La espectrofotometría nos proporciona un lenguaje del color compartido que facilita el control de la calidad del color en un mercado internacional. Fuente de la imagen: Håkan Dahlström, usuario de Flickr
¿Ves el color como yo lo veo?
Es muy posible que la respuesta sea no. Nuestra percepción del color se ve influida por una gran variedad de factores, desde las condiciones de visión hasta nuestra composición biológica o nuestra cultura de origen, lo que plantea importantes retos a la hora de garantizar una producción del color precisa basada únicamente en nuestra vista. En un mercado cada vez más diverso y multicultural, es vital que establezcamos un lenguaje común del color que sea impermeable a las diferencias culturales, lingüísticas y biológicas. La espectrofotometría nos ofrece un método estable y objetivo para debatir y evaluar el color más allá de las diferencias culturales, lingüísticas y biológicas.
Producción lingüística de la percepción del color
El lenguaje es utilitario. Las culturas inventan palabras en función de sus necesidades y entornos, por eso los hawaianos tienen 65 palabras para la caña de azúcar y todo el mundo en Internet sabe lo que significa "selfie", una palabra que no existía hace quince años. Pero al igual que nosotros moldeamos el lenguaje, el lenguaje también nos moldea a nosotros. El investigador Jules Davidoff trató de investigar la relación entre el lenguaje y la percepción del color viajando a Namibia para estudiar a la tribu Himba.1 El lenguaje de la tribu no incluye una palabra para "azul" y no hace ninguna distinción lingüística entre azul y verde. Sus hallazgos fueron fascinantes:
Cuando se les mostraba un círculo con 11 cuadrados verdes y uno azul, no podían distinguir cuál de ellos era diferente de los demás, o los que podían ver la diferencia tardaban mucho más y cometían más errores de lo que sería lógico para nosotros, que podemos ver claramente el cuadrado azul.

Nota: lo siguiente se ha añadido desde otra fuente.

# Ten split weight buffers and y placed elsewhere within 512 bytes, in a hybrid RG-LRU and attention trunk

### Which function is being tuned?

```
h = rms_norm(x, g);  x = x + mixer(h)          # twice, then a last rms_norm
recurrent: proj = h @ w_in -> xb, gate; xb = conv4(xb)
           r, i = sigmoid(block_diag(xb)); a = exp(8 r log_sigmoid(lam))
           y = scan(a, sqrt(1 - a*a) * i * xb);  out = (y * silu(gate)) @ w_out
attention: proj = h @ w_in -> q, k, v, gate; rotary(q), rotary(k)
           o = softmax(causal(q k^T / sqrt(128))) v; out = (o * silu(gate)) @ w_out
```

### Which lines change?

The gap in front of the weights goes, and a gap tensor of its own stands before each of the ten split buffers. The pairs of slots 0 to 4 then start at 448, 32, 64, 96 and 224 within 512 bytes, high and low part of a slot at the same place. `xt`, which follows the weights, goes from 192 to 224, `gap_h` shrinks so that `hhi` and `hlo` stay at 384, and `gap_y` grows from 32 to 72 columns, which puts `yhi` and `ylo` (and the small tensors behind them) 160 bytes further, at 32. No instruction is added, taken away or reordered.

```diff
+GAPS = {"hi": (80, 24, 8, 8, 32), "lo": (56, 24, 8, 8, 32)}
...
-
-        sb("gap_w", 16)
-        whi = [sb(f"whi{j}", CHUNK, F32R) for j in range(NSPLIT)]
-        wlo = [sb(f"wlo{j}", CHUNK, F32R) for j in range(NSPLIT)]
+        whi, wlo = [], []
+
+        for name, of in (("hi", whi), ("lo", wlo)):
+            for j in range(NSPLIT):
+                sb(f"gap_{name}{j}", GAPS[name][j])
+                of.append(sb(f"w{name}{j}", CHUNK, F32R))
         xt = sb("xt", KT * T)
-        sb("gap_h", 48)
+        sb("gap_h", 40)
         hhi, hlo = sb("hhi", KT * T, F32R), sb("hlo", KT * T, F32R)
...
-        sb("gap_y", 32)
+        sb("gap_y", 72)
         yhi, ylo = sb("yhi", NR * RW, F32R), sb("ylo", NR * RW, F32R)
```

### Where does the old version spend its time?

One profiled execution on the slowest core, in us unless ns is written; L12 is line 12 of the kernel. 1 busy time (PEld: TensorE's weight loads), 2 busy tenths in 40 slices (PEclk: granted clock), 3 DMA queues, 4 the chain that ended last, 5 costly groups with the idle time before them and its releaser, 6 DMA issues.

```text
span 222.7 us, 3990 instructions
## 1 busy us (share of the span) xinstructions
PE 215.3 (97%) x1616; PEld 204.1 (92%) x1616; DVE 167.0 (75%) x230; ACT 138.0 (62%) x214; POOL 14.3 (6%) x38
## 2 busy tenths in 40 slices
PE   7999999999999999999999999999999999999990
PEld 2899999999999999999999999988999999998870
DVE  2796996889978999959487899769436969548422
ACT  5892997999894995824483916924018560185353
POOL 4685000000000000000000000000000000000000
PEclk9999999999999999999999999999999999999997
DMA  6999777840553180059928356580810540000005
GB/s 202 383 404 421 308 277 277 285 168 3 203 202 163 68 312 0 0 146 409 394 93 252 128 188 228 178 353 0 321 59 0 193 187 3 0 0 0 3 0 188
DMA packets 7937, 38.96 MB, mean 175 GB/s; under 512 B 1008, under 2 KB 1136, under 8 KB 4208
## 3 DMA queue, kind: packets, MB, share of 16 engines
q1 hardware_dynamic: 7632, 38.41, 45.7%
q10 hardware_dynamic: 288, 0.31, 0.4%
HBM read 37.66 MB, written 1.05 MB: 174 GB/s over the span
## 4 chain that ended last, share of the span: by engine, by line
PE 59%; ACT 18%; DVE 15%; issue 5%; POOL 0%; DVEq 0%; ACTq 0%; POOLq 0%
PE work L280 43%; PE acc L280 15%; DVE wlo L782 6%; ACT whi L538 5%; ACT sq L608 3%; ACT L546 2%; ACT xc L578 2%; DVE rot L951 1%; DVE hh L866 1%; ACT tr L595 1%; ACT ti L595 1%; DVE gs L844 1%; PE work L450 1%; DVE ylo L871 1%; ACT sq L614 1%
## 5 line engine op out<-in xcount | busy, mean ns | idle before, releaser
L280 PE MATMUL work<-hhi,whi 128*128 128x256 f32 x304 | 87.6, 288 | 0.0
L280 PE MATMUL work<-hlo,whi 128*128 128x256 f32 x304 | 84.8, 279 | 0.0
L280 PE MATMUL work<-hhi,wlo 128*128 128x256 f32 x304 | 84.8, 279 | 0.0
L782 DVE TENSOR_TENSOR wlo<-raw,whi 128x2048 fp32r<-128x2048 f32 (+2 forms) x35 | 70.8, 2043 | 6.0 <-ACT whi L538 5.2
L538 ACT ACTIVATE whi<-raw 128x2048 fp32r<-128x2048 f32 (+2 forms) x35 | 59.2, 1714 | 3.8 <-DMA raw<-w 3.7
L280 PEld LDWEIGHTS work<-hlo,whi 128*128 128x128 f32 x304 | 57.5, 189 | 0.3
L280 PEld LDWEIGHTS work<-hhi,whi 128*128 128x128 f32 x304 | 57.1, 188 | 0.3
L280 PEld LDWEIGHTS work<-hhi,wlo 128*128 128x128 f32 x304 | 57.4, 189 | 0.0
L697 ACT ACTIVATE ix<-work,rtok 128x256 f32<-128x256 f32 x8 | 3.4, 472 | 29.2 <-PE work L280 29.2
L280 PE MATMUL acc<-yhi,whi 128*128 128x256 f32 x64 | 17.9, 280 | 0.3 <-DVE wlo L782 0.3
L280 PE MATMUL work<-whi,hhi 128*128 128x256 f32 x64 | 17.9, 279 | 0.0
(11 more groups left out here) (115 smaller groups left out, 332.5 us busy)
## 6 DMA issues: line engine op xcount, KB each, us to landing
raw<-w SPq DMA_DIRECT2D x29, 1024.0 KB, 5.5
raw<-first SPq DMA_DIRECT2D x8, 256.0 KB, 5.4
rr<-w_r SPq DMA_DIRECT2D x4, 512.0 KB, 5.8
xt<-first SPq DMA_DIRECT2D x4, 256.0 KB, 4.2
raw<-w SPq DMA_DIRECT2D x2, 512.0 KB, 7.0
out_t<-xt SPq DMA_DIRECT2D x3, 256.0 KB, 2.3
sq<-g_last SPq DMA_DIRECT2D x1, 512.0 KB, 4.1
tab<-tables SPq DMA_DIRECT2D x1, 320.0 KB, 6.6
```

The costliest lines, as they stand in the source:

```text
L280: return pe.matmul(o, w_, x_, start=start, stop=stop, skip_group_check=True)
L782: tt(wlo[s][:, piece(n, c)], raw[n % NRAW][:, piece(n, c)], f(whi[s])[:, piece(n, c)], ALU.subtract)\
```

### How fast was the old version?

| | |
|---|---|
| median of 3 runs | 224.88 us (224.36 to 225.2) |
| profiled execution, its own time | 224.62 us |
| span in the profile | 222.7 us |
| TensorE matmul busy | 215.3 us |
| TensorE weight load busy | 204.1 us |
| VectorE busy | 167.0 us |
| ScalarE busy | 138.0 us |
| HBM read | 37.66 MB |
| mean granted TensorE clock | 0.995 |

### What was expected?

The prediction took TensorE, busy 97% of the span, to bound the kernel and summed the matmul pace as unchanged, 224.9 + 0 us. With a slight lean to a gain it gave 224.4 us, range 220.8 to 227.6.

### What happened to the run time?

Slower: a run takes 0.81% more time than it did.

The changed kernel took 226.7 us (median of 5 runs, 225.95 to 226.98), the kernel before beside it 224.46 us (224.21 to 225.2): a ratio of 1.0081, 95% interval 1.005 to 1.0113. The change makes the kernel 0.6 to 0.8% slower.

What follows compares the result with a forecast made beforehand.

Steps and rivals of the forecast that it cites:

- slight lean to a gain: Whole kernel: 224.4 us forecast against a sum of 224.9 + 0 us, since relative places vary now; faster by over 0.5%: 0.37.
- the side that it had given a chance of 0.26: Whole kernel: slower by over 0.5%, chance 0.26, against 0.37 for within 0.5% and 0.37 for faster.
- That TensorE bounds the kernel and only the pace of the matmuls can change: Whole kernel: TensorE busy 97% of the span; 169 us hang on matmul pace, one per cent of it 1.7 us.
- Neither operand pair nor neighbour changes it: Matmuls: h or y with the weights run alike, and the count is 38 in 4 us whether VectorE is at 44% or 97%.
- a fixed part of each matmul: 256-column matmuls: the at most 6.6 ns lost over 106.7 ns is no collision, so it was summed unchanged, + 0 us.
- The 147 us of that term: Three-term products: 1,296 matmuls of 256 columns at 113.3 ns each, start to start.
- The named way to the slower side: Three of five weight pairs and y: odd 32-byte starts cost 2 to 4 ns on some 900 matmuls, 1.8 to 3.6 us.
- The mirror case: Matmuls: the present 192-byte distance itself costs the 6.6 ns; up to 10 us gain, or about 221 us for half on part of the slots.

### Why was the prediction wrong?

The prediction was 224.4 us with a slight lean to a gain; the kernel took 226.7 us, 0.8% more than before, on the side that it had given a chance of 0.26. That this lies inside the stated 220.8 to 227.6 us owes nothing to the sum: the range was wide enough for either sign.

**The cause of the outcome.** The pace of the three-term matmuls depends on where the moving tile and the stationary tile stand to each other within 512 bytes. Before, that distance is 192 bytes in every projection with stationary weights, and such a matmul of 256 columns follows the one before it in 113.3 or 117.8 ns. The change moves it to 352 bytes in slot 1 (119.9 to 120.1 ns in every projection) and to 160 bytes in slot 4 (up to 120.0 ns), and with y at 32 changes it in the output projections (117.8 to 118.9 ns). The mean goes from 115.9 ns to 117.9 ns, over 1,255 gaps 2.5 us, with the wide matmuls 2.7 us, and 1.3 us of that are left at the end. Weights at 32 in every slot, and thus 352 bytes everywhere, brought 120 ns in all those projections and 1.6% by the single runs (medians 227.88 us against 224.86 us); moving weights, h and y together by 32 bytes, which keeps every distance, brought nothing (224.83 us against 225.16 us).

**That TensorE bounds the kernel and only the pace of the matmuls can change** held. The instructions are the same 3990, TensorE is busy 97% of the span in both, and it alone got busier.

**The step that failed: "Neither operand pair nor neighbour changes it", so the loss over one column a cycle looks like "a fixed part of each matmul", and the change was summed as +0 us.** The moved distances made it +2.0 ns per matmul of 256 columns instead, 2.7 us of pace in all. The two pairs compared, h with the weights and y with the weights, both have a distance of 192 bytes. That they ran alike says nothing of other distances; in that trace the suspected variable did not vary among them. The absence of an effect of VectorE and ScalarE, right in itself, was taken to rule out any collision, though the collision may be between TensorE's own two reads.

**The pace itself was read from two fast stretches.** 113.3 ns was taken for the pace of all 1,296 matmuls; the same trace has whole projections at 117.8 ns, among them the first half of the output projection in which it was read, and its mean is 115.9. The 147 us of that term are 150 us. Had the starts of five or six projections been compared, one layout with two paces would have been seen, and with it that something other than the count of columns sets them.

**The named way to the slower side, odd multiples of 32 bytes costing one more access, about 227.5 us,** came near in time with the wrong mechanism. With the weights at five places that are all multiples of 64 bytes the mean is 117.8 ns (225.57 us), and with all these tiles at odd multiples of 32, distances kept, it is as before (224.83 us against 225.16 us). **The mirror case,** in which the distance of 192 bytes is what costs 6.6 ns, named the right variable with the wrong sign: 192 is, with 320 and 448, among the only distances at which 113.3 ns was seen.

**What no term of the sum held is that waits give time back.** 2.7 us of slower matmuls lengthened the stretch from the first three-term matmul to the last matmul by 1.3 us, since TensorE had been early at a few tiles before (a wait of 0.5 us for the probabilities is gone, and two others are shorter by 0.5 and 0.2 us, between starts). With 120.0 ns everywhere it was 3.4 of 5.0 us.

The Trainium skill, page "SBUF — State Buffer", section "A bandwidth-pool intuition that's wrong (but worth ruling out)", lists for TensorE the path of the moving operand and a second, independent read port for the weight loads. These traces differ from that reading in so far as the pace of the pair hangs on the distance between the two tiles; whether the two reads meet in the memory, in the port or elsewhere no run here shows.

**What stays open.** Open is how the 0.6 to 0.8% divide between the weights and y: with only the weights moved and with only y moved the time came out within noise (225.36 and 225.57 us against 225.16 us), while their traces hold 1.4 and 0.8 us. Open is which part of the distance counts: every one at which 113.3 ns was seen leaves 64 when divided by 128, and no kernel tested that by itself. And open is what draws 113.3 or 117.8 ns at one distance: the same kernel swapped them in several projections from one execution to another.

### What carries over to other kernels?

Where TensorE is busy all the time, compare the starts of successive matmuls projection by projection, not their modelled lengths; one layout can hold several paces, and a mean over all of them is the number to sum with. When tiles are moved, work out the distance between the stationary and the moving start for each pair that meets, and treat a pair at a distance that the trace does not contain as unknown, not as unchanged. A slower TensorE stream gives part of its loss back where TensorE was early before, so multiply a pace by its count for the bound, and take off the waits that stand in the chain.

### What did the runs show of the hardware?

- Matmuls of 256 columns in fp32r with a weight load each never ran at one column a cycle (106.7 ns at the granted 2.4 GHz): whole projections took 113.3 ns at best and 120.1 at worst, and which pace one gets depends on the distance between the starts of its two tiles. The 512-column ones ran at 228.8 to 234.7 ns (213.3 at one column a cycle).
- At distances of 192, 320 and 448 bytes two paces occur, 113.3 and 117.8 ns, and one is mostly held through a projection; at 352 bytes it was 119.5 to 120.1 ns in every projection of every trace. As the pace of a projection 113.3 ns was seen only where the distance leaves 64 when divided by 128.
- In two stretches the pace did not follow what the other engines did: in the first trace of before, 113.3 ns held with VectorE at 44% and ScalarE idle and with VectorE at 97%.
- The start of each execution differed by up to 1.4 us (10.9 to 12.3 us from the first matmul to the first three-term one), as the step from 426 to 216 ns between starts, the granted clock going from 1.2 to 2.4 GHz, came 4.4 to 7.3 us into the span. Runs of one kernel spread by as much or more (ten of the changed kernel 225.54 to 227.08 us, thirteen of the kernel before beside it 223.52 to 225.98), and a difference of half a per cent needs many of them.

En culturas con una amplia gama de palabras para referirse al verde, es más probable que se noten las variaciones. Fuente de la imagen: Flickr usuario Dave Morris
Sin embargo, mientras que los miembros de la tribu Himba no tienen ninguna palabra para el azul, su lengua tiene muchas más palabras para las variaciones del verde que el inglés. Cuando a los miembros de la tribu himba se les mostraba un círculo de 11 cuadrados verdes con un cuadrado que contenía un tono de verde casi imperceptiblemente diferente, podían distinguir la diferencia al instante. Distinguir entre tonos verdes era parte natural de su cultura, como indica la disponibilidad de un lenguaje lleno de matices para describir las variaciones del verde. La diferencia se percibía de inmediato porque era culturalmente legible. Al mismo tiempo, "sin una palabra para un color, sin una forma de identificarlo como diferente, nos resulta mucho más difícil darnos cuenta de lo que tiene de único, aunque nuestros ojos lo vean físicamente de la misma forma". Aunque la tribu Himba sea un ejemplo extremo, las diferencias lingüísticas entre culturas pueden crear variaciones sutiles pero significativas en la forma en que la gente de distintos lugares percibe el color.